● AIM OF THE EXERCISE
Counting the line with "HP = P // HD" as the last one, copy out the lines of the data exactly from the first onward.

● RECORD SET
▶

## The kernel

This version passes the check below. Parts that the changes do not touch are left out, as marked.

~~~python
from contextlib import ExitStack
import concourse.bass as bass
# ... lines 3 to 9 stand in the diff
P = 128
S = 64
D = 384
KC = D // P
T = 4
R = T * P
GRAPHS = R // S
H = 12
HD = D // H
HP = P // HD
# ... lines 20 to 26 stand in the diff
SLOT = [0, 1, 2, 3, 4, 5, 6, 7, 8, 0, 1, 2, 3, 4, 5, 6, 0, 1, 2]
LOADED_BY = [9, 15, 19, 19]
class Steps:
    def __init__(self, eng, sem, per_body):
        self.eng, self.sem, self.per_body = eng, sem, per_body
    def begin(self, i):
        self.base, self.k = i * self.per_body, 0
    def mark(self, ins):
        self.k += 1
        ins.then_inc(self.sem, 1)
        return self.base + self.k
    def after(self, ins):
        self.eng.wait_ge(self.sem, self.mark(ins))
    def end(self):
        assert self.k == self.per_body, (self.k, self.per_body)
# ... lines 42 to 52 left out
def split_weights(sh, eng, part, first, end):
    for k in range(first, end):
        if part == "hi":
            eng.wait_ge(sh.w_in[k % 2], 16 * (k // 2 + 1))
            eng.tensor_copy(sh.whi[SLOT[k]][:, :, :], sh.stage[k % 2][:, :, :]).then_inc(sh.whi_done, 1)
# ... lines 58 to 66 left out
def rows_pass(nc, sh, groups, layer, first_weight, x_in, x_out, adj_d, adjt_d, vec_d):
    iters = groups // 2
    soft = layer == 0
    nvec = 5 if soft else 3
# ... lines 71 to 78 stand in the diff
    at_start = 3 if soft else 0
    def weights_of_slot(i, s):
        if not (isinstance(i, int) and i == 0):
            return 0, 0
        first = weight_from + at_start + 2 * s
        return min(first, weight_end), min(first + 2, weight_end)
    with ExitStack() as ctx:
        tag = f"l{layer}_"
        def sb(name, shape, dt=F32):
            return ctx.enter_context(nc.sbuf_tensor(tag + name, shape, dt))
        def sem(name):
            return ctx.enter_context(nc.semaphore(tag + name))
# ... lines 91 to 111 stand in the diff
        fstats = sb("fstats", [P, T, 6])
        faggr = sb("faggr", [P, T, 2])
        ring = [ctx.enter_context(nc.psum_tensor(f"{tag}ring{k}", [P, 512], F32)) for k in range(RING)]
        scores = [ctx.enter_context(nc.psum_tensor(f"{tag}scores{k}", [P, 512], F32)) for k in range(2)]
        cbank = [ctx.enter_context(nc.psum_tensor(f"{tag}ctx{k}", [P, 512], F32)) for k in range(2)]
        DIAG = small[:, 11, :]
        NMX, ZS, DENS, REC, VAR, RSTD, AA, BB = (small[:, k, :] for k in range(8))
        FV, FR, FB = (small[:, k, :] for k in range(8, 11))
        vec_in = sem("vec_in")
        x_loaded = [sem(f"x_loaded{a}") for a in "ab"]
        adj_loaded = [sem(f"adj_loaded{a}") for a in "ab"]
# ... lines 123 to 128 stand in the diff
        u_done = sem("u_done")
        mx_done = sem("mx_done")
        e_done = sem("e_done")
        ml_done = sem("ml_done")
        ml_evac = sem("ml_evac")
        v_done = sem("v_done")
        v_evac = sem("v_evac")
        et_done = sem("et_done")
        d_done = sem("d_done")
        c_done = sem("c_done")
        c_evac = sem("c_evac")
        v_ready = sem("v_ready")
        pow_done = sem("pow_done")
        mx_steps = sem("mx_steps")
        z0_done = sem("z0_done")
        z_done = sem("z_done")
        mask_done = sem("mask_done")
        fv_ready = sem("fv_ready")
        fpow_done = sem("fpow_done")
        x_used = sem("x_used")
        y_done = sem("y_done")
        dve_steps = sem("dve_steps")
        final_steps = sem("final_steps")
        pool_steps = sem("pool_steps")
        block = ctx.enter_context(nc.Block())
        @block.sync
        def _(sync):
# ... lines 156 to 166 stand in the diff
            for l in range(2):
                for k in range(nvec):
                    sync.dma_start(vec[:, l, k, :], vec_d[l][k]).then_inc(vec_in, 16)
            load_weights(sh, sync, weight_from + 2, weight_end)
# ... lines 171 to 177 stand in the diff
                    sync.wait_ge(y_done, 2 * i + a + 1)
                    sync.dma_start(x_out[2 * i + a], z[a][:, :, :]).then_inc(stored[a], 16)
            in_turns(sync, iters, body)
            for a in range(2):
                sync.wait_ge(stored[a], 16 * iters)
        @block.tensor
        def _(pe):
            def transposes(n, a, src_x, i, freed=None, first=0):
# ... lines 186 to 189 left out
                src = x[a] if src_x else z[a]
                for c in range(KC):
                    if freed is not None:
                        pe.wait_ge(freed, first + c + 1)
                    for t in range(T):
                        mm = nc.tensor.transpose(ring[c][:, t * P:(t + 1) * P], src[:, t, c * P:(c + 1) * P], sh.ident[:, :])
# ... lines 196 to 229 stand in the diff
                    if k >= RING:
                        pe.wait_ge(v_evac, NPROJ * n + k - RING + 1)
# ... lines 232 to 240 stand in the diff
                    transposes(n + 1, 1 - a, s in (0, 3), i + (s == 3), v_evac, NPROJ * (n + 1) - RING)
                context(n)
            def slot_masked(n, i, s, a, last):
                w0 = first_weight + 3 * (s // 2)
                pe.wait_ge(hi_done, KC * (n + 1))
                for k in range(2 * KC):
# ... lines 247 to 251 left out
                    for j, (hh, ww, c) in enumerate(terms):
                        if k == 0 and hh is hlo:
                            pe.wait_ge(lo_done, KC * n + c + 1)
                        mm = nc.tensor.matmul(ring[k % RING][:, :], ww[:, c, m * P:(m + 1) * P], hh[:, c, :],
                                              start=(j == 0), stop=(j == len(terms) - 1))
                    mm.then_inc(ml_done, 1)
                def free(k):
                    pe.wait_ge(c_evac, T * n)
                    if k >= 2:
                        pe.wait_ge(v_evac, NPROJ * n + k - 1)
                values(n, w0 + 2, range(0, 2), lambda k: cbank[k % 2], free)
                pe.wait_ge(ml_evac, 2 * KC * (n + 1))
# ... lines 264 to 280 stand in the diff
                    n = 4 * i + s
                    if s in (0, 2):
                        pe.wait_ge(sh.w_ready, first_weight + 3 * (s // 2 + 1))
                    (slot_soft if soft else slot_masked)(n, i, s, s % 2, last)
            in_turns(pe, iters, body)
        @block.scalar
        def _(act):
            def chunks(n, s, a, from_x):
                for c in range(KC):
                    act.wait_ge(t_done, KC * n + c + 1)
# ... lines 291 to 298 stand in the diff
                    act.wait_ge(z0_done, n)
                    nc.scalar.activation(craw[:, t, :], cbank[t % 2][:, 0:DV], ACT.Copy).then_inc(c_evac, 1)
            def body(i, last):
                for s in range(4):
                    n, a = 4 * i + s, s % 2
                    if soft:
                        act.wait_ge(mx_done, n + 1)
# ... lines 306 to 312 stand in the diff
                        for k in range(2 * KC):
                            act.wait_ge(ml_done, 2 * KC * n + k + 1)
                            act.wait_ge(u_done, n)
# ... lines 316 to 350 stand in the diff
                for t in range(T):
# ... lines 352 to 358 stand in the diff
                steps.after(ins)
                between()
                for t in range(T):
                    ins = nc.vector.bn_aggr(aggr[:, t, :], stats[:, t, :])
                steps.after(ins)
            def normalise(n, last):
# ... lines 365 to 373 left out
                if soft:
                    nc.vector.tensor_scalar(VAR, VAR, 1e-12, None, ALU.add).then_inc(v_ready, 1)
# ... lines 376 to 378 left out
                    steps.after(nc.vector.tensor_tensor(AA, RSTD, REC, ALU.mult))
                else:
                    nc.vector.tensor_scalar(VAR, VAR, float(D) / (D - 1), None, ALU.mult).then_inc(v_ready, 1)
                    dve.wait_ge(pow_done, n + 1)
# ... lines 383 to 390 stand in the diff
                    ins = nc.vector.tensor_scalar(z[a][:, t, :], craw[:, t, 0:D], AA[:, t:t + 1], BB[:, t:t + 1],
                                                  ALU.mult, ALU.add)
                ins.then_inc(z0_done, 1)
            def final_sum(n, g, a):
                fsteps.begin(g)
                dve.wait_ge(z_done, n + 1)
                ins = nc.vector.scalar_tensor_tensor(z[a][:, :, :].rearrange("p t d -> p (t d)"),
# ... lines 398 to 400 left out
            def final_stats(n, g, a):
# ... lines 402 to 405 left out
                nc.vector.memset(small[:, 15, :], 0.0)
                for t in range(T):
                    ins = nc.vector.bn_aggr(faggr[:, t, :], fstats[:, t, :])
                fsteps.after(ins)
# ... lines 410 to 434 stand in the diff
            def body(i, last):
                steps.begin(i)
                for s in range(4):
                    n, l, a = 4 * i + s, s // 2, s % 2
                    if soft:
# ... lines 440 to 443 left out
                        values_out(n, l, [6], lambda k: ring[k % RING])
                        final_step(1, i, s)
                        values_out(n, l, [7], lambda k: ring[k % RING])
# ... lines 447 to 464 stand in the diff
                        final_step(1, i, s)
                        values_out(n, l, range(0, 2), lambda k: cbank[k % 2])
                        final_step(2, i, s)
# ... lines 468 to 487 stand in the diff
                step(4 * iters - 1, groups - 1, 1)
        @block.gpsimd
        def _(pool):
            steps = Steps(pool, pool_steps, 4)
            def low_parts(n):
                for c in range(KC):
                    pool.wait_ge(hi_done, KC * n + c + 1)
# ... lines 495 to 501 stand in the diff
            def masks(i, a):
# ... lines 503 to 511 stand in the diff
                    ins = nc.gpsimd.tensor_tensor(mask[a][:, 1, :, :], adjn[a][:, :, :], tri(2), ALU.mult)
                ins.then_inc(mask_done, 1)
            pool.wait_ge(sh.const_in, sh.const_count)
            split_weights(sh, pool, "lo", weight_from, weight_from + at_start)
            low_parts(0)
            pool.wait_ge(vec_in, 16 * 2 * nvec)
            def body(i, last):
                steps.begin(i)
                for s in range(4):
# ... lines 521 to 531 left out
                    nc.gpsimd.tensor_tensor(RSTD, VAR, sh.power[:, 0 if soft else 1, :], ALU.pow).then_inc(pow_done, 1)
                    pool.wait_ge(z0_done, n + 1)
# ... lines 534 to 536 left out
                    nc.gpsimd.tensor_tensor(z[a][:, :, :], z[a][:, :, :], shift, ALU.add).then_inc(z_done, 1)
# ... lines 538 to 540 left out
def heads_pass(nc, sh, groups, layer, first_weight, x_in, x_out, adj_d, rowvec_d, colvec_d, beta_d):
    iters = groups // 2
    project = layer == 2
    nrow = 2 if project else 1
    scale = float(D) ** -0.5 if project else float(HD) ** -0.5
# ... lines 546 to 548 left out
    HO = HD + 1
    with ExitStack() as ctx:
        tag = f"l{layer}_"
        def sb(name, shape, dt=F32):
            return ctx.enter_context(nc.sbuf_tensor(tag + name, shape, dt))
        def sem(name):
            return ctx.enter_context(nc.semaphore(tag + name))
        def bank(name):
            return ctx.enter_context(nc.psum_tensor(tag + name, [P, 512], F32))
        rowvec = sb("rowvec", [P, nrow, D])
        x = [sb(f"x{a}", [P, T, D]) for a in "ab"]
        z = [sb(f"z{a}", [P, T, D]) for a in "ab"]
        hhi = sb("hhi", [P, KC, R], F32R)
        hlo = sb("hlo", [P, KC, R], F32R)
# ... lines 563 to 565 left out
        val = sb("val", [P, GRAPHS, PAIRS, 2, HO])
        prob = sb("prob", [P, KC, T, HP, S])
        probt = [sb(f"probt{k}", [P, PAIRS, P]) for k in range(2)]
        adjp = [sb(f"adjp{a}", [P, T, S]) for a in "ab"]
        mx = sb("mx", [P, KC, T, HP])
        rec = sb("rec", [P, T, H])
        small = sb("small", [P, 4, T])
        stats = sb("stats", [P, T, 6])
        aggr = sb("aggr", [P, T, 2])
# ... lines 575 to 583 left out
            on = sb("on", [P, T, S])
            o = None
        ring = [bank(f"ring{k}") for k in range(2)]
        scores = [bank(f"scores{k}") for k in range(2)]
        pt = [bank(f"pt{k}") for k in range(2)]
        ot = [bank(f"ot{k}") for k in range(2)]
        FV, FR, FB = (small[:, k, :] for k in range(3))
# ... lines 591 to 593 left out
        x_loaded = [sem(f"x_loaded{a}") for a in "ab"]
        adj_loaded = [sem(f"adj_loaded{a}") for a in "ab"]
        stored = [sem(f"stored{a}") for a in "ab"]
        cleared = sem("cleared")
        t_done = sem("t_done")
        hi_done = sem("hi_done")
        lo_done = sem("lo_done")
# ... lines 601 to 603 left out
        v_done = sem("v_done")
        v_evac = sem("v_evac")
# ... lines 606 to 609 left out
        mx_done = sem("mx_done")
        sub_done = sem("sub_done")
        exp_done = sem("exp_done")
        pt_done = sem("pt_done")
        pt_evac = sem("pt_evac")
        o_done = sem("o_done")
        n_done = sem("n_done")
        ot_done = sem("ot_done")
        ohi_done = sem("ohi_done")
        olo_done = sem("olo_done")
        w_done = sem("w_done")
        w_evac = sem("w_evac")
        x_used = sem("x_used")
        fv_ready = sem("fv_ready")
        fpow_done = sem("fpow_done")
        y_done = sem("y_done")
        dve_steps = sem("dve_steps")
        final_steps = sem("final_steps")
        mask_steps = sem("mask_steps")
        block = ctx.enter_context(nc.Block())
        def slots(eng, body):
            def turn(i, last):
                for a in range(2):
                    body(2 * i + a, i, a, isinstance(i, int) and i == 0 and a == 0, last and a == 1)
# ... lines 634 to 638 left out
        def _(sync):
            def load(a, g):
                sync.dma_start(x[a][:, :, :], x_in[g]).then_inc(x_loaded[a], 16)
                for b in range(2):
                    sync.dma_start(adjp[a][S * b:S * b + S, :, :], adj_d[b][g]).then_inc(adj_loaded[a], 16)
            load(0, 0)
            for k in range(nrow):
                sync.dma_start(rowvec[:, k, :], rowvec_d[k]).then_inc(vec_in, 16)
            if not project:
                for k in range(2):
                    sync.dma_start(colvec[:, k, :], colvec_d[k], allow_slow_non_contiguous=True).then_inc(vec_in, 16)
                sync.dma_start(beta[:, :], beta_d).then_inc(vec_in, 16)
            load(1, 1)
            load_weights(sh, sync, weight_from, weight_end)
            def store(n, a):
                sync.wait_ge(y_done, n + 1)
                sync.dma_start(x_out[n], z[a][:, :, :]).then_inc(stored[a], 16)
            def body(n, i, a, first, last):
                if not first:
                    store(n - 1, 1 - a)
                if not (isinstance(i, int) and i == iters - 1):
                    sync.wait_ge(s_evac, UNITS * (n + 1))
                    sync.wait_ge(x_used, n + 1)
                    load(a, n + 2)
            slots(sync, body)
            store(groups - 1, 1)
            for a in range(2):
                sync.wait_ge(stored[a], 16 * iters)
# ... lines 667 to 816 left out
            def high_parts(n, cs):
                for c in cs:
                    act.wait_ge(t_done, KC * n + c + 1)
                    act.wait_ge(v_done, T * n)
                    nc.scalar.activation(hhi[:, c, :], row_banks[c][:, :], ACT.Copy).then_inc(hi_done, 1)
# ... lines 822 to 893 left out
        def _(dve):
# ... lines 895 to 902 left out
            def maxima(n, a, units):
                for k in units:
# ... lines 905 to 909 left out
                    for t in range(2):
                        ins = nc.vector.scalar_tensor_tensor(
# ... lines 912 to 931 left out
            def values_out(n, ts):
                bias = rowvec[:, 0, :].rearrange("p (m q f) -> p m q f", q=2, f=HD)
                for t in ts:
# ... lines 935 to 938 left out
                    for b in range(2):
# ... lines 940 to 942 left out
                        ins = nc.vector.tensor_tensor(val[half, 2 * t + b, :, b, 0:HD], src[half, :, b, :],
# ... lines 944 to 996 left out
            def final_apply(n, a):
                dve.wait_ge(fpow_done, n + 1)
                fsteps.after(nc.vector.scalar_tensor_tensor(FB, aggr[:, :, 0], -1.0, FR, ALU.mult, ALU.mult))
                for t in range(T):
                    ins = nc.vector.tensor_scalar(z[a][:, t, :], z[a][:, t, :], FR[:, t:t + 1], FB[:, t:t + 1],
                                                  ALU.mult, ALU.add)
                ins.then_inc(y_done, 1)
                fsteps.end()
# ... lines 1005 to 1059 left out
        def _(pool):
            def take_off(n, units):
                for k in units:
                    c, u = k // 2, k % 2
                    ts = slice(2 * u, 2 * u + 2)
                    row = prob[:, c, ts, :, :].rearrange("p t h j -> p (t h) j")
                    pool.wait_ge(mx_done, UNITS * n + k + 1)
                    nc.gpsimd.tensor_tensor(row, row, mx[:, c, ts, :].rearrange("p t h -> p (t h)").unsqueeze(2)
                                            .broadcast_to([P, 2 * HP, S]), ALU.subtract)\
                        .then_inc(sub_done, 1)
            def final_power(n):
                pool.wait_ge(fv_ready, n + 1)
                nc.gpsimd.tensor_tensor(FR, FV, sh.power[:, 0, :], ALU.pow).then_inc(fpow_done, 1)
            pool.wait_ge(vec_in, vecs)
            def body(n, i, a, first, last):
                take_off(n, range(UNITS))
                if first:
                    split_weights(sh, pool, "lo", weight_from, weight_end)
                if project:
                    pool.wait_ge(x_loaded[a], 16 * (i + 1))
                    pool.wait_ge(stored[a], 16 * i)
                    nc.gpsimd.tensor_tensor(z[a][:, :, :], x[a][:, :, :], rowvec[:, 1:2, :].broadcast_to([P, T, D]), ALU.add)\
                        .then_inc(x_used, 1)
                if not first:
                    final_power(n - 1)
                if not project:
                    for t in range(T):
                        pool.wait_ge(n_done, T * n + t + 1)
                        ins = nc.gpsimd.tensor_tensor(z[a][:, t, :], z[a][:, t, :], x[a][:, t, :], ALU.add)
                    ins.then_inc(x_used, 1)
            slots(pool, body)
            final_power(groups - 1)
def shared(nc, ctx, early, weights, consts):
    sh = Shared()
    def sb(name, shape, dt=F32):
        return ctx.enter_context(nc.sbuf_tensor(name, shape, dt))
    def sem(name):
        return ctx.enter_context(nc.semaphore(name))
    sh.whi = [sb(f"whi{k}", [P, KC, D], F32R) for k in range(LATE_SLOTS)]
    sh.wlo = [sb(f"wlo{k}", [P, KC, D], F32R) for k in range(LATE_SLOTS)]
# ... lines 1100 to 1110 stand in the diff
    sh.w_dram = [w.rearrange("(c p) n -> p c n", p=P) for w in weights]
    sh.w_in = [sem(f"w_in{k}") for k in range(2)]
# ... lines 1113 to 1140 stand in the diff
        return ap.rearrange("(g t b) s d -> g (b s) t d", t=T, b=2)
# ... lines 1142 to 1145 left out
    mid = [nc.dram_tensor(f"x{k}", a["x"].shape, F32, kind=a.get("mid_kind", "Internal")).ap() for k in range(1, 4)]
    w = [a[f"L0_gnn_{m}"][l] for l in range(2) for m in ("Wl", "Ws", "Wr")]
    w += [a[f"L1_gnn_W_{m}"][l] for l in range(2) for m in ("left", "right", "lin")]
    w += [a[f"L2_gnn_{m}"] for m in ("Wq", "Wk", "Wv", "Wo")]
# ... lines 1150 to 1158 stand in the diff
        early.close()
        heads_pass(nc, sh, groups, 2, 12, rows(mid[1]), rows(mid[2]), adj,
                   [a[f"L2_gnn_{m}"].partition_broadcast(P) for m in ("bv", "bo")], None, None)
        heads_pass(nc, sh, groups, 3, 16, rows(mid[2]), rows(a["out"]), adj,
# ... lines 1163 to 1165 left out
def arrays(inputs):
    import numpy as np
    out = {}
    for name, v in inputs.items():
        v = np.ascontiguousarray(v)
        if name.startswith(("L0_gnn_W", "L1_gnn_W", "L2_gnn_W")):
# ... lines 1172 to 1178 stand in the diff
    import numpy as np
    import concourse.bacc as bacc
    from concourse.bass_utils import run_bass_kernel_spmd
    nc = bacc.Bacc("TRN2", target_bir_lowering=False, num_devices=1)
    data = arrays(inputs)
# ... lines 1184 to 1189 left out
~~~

◀

● YOUR SOLUTION
## The kernel

This version passes the check below. Parts that the changes do not touch are left out, as marked.

~~~python
from contextlib import ExitStack
import concourse.bass as bass
# ... lines 3 to 9 stand in the diff
P = 128
S = 64
D = 384
KC = D // P
T = 4
R = T * P
GRAPHS = R // S
H = 12
HD = D // H
HP = P // HD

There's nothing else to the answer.